--- DIRECTIONS FOR THIS TASK ---
From the line that includes "The trace in" to the last line of the records, inclusive, repeat each line exactly.

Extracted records
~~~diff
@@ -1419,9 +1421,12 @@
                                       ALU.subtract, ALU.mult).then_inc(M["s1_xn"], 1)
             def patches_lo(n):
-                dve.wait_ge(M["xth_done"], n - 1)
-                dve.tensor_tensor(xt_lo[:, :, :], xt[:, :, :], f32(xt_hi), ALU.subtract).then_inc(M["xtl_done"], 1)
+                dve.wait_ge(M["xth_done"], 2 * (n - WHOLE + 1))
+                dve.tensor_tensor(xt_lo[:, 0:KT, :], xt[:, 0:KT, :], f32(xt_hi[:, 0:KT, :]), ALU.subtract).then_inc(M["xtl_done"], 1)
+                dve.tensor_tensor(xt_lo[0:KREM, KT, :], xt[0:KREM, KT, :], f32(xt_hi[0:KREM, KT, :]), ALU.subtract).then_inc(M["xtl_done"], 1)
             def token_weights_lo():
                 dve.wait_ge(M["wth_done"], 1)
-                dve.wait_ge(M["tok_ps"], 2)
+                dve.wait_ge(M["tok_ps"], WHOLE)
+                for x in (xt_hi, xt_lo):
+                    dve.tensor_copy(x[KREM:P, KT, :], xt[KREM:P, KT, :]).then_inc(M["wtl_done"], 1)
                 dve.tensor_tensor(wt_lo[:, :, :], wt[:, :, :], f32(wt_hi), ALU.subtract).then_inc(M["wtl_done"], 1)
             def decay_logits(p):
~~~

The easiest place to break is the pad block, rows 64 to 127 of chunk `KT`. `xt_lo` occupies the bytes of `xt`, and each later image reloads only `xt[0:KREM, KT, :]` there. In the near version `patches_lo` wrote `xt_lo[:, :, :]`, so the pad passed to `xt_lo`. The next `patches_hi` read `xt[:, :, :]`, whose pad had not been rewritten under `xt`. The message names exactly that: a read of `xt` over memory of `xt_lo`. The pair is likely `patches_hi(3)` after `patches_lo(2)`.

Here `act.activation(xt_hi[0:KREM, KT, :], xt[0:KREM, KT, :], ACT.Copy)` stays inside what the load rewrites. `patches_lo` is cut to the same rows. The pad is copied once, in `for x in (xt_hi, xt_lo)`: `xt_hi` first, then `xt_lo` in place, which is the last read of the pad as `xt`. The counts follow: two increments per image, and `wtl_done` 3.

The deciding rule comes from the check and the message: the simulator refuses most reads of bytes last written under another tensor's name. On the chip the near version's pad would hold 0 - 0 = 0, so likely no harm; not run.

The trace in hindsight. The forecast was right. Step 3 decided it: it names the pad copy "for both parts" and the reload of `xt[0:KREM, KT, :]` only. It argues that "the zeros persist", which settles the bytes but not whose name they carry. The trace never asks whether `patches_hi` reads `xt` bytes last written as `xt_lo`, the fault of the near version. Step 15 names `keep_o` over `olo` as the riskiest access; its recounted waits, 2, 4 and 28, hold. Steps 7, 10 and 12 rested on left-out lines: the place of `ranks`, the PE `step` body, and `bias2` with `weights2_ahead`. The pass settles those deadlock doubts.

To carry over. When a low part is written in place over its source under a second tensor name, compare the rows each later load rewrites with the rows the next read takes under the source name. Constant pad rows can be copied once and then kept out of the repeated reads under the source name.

--- ANSWER SECTION ---
The trace in hindsight. The forecast was right. Step 3 decided it: it names the pad copy "for both parts" and the reload of `xt[0:KREM, KT, :]` only. It argues that "the zeros persist", which settles the bytes but not whose name they carry. The trace never asks whether `patches_hi` reads `xt` bytes last written as `xt_lo`, the fault of the near version. Step 15 names `keep_o` over `olo` as the riskiest access; its recounted waits, 2, 4 and 28, hold. Steps 7, 10 and 12 rested on left-out lines: the place of `ranks`, the PE `step` body, and `bias2` with `weights2_ahead`. The pass settles those deadlock doubts.

To carry over. When a low part is written in place over its source under a second tensor name, compare the rows each later load rewrites with the rows the next read takes under the source name. Constant pad rows can be copied once and then kept out of the repeated reads under the source name.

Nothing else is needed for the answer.